June 21, 2023
Since the European Commission first published its highly anticipated proposal for an AI regulation in April 2021, EU institutions and lawmakers have been making significant strides towards passing what would be the first comprehensive legislative framework for AI, the EU Artificial Intelligence Act (“AI Act”). The AI Act seeks to deliver on EU institutions’ promises to put forward a coordinated European regulatory approach on the human and ethical implications of AI, and once in force would be binding on all 27 EU Member States.
Following on the heels of the European Commission’s 2021 proposal, the Council of the European Union adopted its common position (“general approach”) on the AI Act in December 2022. Most notably, in its general approach the Council narrowed the definition of ‘AI system’ covered by the AI Act to focus on a measure of autonomy i.e., to ensure that simpler software systems were not inadvertently captured.

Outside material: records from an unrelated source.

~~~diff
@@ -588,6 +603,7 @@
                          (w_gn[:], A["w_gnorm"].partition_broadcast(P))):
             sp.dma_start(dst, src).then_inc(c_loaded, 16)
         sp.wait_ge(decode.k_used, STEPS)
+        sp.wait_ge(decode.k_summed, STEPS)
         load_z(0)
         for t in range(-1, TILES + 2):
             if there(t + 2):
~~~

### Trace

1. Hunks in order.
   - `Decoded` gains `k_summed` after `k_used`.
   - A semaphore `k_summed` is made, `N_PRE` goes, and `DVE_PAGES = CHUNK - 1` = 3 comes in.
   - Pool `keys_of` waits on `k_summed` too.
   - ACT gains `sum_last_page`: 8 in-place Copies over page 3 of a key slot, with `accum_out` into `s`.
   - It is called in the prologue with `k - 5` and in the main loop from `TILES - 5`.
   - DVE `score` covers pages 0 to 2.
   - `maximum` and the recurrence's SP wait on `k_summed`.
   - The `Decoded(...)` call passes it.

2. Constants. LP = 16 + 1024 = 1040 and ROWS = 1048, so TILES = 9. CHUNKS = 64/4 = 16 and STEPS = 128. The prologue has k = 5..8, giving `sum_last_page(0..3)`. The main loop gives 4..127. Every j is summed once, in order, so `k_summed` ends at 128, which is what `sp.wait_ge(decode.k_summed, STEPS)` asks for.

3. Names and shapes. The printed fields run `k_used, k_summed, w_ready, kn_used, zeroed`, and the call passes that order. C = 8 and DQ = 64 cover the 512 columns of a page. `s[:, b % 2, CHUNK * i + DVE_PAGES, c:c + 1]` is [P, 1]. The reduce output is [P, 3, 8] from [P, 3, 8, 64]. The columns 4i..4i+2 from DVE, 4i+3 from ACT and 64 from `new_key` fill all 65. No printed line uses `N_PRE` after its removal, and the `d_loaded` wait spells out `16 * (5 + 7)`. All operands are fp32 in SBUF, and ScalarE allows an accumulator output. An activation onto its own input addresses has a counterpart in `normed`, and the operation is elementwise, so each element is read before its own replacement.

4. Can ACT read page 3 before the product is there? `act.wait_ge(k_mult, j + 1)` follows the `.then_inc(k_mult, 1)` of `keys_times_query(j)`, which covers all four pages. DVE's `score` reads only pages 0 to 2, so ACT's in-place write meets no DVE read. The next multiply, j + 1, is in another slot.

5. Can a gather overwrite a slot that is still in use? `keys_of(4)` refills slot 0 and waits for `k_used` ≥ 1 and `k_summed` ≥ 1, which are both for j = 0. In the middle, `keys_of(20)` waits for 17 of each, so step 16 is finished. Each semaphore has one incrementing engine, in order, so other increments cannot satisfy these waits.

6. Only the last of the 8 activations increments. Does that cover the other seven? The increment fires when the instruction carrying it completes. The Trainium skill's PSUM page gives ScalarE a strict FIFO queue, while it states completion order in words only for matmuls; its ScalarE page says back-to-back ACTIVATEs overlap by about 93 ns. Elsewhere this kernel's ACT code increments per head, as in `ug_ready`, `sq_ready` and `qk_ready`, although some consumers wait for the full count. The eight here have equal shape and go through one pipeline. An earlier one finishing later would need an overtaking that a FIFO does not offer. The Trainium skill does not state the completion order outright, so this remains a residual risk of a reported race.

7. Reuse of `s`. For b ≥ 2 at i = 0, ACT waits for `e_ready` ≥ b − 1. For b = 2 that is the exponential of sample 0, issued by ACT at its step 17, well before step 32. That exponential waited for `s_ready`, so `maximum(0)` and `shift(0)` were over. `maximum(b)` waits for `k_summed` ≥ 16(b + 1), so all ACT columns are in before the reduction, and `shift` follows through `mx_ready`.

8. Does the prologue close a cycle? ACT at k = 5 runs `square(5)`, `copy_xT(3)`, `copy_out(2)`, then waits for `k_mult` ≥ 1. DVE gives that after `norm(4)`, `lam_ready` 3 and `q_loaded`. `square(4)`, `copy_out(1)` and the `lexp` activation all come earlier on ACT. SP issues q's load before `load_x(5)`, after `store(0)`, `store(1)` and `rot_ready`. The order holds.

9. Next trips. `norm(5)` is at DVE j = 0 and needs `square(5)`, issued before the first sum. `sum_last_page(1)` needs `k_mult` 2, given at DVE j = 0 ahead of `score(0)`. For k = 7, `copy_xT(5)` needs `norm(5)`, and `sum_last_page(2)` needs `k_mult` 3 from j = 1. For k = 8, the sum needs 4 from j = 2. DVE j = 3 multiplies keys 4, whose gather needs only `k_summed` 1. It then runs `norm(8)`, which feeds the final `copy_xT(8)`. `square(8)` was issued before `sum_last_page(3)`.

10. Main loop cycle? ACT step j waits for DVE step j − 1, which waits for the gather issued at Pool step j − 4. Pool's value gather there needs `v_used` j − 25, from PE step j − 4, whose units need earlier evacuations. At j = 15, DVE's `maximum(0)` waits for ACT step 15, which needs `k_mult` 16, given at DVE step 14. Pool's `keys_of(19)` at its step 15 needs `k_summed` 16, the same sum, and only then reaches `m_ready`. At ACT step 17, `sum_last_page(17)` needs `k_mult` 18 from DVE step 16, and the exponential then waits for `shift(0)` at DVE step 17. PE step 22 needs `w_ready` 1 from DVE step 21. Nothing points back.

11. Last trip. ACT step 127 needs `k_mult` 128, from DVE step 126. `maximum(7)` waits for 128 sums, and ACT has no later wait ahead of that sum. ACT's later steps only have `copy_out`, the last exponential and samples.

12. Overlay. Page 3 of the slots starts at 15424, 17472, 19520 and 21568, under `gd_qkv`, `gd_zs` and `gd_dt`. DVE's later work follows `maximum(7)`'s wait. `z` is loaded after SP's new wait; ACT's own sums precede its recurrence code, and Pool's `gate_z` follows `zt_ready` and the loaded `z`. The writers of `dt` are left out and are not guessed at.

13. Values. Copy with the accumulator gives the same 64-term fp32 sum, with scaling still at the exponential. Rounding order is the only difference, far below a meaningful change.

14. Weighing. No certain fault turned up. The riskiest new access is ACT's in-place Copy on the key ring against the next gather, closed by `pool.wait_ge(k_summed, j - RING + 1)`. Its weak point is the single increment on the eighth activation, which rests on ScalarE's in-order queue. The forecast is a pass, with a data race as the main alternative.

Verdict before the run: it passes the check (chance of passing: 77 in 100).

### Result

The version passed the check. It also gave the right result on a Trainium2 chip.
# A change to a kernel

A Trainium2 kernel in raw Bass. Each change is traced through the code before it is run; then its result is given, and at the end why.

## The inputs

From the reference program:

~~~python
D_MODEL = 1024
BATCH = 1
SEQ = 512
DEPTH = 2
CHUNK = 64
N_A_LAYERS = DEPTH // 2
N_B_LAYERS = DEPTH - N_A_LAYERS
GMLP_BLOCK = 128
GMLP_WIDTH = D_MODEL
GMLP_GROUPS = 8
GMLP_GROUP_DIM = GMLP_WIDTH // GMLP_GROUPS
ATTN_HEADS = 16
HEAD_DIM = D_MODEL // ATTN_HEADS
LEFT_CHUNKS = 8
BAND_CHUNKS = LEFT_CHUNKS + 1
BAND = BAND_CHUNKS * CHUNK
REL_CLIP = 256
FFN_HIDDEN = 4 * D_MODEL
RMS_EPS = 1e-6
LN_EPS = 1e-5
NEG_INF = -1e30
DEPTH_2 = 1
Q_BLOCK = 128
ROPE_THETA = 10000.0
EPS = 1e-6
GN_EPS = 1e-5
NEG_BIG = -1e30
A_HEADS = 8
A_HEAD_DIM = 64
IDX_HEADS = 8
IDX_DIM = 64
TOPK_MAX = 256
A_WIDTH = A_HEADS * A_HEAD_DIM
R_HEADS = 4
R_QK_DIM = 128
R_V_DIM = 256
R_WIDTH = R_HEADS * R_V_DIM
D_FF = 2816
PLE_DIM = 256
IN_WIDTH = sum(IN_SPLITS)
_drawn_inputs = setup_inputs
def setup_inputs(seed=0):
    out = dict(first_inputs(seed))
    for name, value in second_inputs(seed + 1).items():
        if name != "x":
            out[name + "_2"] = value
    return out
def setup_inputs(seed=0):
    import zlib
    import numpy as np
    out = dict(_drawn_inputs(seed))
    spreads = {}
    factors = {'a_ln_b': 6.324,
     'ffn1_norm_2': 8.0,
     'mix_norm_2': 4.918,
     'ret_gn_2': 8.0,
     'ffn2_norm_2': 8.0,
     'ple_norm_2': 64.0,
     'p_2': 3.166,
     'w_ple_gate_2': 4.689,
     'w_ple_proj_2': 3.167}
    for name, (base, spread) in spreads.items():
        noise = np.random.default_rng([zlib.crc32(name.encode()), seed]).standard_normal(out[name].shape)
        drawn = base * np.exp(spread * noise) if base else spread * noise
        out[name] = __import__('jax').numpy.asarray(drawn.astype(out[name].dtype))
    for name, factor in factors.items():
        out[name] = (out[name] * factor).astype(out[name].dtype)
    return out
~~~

On June 14, 2023, the European Parliament voted to adopt its own negotiating position on the AI Act, triggering discussions between the three branches of the European Union—the European Commission, the Council and the Parliament—to reconcile the three different versions of the AI Act, the so-called “trilogue” procedure. The Parliament’s position expands the scope and reach of the AI Act in a number of ways, and press reports suggest contentious reconciliation meetings and further revisions to the draft AI Act lay ahead. In this client alert, we offer some key takeaways from the Parliament’s negotiating position.
The AI Act Resonates Beyond the EU’s Borders
The current draft regulation provides that businesses placing AI systems on the market or putting them into service in the EU will be subject to the AI Act, irrespective of whether those providers are established within the EU or in a third country. Given its status as the first comprehensive attempt to regulate AI systems and its extraterritorial effect, the AI Act has the potential to become the key international benchmark for regulating the fast-evolving AI space, much like the General Data Protection Regulation (“GDPR”) in the realm of data privacy.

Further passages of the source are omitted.